• [Task item]:
All lines in the material containing the word "lambda" need to be copied.

Start of Dataset excerpts

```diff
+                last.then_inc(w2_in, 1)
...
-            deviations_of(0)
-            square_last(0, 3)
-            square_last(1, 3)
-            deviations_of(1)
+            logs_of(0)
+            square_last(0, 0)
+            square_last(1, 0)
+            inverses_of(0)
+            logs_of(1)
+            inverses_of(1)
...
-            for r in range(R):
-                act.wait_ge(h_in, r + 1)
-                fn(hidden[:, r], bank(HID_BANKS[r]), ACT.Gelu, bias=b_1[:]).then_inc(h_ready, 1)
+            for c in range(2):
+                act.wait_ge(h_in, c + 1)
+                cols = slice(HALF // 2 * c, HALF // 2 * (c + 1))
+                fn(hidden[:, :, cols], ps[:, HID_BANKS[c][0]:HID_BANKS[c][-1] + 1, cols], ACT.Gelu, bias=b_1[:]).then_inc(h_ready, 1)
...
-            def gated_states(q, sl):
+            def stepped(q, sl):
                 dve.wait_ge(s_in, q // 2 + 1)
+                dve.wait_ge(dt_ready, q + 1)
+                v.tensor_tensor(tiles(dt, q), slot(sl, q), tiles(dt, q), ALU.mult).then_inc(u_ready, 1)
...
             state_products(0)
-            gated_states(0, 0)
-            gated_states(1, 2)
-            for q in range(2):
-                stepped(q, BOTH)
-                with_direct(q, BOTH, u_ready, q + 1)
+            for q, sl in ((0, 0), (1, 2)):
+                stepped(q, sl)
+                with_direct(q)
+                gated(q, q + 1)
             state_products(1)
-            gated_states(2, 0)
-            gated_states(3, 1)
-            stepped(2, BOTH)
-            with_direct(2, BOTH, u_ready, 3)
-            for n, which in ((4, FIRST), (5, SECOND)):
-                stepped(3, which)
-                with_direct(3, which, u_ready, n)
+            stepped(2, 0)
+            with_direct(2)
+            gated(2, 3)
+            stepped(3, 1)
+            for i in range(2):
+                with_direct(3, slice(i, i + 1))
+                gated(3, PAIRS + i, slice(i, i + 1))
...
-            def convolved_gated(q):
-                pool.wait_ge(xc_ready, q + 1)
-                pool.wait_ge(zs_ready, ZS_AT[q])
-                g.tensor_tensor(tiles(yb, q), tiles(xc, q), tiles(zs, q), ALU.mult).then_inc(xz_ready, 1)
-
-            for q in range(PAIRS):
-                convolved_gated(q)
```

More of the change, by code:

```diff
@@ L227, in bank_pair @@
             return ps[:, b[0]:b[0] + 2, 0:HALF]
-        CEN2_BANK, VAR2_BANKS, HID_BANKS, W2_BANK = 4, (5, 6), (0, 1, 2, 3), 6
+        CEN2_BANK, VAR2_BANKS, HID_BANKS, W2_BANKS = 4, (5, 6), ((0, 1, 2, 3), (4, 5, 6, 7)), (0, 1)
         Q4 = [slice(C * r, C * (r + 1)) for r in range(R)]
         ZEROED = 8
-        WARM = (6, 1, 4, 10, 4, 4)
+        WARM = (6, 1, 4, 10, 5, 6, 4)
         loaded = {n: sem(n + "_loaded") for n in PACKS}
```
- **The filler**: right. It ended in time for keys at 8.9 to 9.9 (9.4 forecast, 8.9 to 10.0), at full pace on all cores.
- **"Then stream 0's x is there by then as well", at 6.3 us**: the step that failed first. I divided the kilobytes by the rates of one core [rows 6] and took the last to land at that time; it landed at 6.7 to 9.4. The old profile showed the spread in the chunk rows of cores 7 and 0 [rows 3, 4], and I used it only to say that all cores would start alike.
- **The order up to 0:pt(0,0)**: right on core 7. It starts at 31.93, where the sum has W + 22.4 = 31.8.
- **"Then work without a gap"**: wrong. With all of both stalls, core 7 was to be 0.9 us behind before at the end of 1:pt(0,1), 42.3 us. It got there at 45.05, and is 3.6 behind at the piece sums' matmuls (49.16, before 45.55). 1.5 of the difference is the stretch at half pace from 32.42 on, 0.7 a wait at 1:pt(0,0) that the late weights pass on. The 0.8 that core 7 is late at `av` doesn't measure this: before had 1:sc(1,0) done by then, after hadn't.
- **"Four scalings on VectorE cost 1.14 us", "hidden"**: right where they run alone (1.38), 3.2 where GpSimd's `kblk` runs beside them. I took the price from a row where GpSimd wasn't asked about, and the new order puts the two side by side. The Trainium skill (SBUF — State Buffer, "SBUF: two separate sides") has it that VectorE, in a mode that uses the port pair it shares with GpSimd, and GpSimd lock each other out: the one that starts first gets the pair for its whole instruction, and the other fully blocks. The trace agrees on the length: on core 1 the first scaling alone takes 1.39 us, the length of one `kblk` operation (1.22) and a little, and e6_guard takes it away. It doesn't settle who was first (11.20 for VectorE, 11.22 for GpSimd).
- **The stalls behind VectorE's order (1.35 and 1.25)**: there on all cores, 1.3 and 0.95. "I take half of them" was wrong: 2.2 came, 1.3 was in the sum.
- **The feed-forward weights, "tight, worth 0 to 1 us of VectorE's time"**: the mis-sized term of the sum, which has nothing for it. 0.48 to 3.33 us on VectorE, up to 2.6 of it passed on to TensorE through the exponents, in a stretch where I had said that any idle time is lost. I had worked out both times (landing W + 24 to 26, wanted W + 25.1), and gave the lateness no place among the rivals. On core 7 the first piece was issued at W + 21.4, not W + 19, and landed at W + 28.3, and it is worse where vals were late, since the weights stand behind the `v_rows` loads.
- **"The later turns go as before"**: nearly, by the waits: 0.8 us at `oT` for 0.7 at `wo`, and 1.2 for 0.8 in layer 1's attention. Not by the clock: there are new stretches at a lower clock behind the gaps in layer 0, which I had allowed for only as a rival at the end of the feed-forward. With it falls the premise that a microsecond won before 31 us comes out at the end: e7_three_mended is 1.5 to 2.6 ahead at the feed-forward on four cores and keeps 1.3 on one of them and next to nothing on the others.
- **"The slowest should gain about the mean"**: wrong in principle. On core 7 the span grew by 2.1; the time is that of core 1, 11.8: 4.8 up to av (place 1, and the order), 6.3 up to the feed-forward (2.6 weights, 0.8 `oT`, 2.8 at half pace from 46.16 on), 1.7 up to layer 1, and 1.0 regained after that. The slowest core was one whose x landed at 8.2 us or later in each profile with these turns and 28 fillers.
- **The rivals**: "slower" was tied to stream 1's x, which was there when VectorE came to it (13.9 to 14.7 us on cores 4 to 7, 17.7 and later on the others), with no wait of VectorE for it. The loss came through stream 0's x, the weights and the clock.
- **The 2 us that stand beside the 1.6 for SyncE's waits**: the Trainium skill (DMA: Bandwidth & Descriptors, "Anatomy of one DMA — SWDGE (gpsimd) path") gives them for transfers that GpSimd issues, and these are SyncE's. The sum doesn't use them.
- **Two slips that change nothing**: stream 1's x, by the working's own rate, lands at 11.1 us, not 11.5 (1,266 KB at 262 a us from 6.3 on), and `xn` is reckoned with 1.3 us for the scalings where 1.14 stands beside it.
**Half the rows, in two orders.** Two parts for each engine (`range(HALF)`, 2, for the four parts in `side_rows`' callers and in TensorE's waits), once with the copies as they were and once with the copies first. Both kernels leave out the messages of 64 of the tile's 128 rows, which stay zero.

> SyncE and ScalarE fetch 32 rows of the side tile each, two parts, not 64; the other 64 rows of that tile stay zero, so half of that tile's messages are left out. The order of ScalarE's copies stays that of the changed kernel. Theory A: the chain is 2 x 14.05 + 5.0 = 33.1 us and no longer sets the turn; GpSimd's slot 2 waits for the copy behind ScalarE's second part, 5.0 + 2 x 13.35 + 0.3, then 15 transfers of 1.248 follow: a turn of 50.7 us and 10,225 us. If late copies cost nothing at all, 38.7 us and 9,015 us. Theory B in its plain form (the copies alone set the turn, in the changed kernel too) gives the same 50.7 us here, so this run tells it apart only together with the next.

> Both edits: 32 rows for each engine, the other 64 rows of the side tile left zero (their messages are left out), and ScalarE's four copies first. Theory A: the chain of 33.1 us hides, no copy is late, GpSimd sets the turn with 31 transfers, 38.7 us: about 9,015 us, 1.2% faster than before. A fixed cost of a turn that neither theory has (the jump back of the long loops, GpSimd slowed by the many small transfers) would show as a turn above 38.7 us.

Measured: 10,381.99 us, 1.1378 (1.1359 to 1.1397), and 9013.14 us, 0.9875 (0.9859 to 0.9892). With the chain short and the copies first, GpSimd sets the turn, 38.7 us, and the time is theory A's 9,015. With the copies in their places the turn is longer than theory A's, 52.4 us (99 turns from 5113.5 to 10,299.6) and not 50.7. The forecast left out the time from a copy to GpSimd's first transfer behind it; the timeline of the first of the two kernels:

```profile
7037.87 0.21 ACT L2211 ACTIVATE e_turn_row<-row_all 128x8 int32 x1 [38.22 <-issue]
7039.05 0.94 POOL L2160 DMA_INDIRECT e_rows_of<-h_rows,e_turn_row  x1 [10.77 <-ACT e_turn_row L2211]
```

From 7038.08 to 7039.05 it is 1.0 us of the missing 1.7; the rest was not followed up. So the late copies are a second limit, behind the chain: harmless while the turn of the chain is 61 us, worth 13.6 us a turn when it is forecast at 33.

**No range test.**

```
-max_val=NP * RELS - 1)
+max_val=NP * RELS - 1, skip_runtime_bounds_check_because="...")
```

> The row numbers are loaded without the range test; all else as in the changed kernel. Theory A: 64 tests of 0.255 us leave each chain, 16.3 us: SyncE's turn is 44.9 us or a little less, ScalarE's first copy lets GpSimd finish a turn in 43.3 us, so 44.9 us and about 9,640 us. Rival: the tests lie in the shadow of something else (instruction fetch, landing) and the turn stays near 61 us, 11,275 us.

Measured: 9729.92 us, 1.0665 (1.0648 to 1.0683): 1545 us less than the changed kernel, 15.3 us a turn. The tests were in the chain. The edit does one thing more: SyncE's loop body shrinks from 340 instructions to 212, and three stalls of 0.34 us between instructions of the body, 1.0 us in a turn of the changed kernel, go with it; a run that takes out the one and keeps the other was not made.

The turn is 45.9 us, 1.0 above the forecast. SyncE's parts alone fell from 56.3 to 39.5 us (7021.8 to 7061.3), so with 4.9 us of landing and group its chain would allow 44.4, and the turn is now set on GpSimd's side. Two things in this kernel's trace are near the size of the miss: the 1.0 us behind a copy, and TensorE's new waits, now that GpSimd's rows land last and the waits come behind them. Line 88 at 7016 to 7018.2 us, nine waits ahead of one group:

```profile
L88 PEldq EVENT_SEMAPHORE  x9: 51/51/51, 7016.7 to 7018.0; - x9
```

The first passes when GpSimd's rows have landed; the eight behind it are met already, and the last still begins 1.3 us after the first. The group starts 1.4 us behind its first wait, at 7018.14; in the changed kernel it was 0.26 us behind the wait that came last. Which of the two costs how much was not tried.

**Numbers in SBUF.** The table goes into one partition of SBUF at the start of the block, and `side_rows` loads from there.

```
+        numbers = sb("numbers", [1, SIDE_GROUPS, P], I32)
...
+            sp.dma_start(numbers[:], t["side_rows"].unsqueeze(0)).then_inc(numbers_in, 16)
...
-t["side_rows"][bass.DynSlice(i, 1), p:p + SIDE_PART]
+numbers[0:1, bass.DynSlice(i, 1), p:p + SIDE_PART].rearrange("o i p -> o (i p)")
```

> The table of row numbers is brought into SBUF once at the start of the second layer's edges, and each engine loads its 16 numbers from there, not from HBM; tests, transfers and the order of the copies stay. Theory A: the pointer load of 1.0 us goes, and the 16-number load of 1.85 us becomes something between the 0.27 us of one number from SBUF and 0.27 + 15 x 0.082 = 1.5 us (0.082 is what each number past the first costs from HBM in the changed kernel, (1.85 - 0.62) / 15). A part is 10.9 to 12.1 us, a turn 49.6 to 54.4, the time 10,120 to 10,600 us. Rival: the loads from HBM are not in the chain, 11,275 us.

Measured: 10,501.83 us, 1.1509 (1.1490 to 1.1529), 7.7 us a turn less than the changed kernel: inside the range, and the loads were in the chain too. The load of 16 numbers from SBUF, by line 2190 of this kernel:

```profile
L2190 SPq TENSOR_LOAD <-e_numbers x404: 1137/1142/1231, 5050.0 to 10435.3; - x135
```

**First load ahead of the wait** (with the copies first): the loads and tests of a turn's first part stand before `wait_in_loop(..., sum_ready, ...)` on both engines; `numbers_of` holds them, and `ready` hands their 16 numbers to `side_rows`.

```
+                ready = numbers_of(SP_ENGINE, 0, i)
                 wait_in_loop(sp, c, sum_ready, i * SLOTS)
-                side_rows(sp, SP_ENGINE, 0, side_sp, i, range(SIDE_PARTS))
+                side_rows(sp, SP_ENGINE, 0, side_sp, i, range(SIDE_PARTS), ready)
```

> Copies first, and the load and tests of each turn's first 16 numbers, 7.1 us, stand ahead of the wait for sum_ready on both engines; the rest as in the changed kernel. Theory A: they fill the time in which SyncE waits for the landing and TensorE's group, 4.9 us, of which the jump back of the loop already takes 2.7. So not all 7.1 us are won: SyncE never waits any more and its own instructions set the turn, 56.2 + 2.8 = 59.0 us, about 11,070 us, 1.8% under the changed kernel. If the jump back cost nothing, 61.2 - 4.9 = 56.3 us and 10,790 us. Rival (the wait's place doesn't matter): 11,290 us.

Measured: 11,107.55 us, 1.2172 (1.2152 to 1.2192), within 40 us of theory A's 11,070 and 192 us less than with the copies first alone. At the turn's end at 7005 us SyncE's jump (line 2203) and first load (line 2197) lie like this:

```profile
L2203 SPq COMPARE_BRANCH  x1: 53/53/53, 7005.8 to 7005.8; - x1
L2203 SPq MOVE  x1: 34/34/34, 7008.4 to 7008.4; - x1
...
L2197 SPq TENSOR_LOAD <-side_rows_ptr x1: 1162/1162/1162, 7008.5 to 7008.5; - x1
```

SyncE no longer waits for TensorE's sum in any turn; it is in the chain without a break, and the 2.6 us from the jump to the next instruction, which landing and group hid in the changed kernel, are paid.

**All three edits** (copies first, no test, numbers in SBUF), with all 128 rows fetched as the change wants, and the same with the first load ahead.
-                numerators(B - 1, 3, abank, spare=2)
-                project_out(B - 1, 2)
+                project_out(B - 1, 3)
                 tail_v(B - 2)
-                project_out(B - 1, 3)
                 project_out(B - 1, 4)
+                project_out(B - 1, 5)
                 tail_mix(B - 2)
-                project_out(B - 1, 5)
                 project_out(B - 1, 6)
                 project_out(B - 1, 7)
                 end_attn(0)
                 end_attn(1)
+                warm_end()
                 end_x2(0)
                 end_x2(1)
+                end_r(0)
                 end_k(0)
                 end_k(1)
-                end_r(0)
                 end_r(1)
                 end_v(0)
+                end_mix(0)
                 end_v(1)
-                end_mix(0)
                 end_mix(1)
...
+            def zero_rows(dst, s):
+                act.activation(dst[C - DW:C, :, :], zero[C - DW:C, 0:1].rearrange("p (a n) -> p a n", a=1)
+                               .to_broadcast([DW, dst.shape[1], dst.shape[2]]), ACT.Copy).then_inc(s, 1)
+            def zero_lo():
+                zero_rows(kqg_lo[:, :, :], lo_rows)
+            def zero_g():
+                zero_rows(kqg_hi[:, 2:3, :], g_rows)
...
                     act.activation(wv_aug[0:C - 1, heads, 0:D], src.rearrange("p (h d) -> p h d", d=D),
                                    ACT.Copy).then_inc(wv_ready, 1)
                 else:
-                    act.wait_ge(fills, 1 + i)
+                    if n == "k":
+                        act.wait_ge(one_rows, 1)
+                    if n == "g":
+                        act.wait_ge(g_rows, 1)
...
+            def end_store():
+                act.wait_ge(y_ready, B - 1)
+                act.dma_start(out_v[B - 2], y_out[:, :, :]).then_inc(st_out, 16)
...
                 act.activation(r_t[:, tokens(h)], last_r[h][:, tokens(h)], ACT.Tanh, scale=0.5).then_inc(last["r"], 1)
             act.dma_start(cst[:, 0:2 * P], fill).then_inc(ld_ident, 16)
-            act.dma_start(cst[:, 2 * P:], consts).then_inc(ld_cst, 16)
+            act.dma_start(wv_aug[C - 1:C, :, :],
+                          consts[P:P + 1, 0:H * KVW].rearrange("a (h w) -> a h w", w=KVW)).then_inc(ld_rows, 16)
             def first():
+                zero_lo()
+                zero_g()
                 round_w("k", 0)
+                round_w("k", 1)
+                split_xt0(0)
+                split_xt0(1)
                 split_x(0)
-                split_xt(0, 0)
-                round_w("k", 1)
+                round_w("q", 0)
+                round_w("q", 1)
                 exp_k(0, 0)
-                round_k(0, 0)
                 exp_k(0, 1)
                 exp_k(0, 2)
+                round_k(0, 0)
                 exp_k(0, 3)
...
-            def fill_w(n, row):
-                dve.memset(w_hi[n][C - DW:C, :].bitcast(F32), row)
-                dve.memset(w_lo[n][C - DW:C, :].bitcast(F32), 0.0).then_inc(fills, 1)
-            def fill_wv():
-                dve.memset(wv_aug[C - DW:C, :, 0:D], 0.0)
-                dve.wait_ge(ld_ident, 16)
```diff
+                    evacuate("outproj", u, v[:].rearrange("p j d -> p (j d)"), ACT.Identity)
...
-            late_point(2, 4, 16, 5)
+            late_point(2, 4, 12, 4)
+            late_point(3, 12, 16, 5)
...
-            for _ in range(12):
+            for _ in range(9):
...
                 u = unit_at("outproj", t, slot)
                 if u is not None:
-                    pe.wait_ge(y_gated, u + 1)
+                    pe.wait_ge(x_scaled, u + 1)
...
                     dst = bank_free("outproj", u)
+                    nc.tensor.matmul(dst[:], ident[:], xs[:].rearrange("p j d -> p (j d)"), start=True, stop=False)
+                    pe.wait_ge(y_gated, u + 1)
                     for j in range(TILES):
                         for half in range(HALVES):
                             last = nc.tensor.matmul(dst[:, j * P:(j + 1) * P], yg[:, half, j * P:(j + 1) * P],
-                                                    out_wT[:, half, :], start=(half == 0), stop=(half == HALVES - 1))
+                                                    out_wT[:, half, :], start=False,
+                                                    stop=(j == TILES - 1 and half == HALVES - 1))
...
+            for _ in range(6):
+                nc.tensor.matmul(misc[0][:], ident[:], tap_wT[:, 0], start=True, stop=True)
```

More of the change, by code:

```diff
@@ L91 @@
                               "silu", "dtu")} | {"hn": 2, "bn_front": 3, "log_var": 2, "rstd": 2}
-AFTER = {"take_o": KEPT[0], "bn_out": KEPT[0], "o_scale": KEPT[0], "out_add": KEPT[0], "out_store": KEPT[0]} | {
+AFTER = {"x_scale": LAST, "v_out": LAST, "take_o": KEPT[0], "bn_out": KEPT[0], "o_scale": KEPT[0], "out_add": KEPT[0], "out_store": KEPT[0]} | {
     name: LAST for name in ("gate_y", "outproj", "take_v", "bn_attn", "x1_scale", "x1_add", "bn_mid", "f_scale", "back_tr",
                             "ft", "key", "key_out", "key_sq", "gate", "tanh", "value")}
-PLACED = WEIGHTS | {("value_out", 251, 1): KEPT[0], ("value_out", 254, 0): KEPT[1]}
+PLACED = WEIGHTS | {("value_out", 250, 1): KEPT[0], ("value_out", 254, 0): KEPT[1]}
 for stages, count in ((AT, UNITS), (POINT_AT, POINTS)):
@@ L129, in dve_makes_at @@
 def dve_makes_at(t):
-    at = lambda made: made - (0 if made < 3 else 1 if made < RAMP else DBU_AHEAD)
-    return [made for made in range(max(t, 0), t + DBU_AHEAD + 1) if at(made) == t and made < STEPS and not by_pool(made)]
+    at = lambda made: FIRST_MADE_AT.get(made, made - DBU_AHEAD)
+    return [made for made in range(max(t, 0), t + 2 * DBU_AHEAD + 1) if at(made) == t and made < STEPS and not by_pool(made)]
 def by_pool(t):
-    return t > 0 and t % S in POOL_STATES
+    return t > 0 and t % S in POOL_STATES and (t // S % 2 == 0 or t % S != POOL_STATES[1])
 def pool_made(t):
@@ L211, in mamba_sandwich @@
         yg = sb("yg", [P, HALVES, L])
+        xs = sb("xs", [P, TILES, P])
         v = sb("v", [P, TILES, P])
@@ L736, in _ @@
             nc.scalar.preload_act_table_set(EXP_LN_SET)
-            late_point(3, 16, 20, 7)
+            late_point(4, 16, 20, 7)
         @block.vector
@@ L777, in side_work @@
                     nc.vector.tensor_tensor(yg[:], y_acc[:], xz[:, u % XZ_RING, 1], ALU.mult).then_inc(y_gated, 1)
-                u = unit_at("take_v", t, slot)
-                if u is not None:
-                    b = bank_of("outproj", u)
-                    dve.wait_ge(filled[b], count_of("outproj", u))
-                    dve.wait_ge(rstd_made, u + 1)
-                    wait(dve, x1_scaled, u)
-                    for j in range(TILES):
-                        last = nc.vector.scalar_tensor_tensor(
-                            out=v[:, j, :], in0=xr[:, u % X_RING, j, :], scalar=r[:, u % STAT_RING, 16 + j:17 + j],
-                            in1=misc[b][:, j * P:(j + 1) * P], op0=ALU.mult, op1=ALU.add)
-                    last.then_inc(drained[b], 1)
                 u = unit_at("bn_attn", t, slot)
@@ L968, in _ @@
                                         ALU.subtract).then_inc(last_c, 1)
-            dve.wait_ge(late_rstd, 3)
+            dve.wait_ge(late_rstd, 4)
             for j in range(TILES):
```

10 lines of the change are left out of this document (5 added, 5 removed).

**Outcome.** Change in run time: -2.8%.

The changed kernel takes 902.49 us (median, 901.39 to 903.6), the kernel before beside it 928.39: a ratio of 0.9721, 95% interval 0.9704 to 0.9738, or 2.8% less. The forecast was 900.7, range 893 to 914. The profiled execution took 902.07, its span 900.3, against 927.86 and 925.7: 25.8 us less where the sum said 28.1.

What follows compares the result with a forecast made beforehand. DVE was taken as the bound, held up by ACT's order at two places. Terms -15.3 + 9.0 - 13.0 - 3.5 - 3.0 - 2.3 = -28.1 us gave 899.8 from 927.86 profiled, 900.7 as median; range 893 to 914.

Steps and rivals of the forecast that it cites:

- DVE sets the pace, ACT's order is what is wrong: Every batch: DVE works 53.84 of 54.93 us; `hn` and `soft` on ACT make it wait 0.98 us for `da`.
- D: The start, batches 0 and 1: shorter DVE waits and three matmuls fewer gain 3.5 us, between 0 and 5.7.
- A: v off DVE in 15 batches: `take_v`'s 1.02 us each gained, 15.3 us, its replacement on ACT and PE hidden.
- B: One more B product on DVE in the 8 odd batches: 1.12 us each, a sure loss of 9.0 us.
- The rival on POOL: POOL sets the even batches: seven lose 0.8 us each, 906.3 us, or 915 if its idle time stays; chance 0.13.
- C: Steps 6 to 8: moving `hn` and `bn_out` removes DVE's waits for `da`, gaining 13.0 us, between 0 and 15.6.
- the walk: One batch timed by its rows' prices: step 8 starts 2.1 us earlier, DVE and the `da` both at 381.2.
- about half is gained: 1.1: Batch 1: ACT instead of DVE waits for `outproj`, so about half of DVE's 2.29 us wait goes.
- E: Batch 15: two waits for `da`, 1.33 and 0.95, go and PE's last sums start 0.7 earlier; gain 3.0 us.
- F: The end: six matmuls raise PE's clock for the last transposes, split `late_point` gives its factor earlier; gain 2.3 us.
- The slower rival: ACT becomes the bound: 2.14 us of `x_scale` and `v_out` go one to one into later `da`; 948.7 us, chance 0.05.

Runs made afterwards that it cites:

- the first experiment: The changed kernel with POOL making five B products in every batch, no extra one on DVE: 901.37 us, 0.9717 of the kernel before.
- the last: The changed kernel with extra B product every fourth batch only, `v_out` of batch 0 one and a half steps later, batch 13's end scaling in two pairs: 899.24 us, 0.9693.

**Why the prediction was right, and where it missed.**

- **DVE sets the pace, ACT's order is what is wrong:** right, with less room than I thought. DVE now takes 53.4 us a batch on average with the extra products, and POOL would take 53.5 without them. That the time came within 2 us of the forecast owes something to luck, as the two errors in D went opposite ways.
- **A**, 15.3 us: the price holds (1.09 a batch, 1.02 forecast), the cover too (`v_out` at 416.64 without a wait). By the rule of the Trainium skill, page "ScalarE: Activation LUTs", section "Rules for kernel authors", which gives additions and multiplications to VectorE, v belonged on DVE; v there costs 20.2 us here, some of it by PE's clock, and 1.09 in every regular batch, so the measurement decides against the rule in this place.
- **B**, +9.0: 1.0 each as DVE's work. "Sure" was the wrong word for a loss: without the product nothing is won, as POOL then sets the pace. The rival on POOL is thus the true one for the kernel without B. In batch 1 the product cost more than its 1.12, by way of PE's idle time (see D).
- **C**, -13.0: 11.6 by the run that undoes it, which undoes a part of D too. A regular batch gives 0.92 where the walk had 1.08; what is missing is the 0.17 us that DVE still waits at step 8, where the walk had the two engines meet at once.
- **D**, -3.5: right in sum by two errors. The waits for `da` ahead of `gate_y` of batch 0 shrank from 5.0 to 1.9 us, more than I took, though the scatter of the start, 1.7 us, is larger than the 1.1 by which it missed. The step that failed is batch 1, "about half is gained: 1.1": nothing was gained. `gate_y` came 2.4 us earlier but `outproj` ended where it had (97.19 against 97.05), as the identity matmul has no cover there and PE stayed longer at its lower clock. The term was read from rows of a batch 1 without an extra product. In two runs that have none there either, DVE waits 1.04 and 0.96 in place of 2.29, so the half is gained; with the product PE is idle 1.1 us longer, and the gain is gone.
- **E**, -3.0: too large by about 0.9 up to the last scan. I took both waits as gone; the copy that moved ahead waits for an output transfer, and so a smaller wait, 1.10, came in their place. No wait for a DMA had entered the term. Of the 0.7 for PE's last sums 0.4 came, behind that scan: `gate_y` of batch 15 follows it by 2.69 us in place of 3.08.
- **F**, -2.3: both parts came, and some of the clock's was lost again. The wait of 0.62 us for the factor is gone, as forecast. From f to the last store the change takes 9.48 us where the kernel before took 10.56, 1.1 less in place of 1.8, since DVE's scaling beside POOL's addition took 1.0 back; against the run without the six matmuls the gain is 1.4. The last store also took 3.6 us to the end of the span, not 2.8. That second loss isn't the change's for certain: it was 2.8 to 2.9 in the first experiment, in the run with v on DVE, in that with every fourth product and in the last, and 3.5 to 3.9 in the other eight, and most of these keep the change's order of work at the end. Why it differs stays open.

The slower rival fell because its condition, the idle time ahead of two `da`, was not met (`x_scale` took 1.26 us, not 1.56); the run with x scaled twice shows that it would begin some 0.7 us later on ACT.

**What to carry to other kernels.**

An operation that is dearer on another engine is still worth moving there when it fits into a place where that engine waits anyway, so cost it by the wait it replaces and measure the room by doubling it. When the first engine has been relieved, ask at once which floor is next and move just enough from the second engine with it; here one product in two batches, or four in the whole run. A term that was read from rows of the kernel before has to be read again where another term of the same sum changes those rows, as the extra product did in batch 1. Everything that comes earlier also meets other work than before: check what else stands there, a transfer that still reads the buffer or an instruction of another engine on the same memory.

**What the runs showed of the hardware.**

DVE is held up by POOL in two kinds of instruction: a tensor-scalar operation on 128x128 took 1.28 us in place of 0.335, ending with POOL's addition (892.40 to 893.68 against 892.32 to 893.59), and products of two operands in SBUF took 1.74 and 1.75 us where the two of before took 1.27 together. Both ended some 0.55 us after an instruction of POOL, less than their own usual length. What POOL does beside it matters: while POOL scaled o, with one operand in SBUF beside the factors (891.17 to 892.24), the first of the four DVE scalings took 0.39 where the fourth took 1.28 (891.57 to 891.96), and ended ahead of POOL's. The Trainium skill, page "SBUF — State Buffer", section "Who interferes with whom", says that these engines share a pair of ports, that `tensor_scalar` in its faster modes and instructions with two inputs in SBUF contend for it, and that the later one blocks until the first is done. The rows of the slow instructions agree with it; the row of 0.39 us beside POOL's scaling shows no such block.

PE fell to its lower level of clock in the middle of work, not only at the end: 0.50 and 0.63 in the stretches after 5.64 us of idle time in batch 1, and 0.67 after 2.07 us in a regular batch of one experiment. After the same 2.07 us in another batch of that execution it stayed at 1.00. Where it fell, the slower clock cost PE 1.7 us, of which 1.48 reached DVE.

End of Dataset excerpts

• [Task response]:
-    at = lambda made: made - (0 if made < 3 else 1 if made < RAMP else DBU_AHEAD)
+    at = lambda made: FIRST_MADE_AT.get(made, made - DBU_AHEAD)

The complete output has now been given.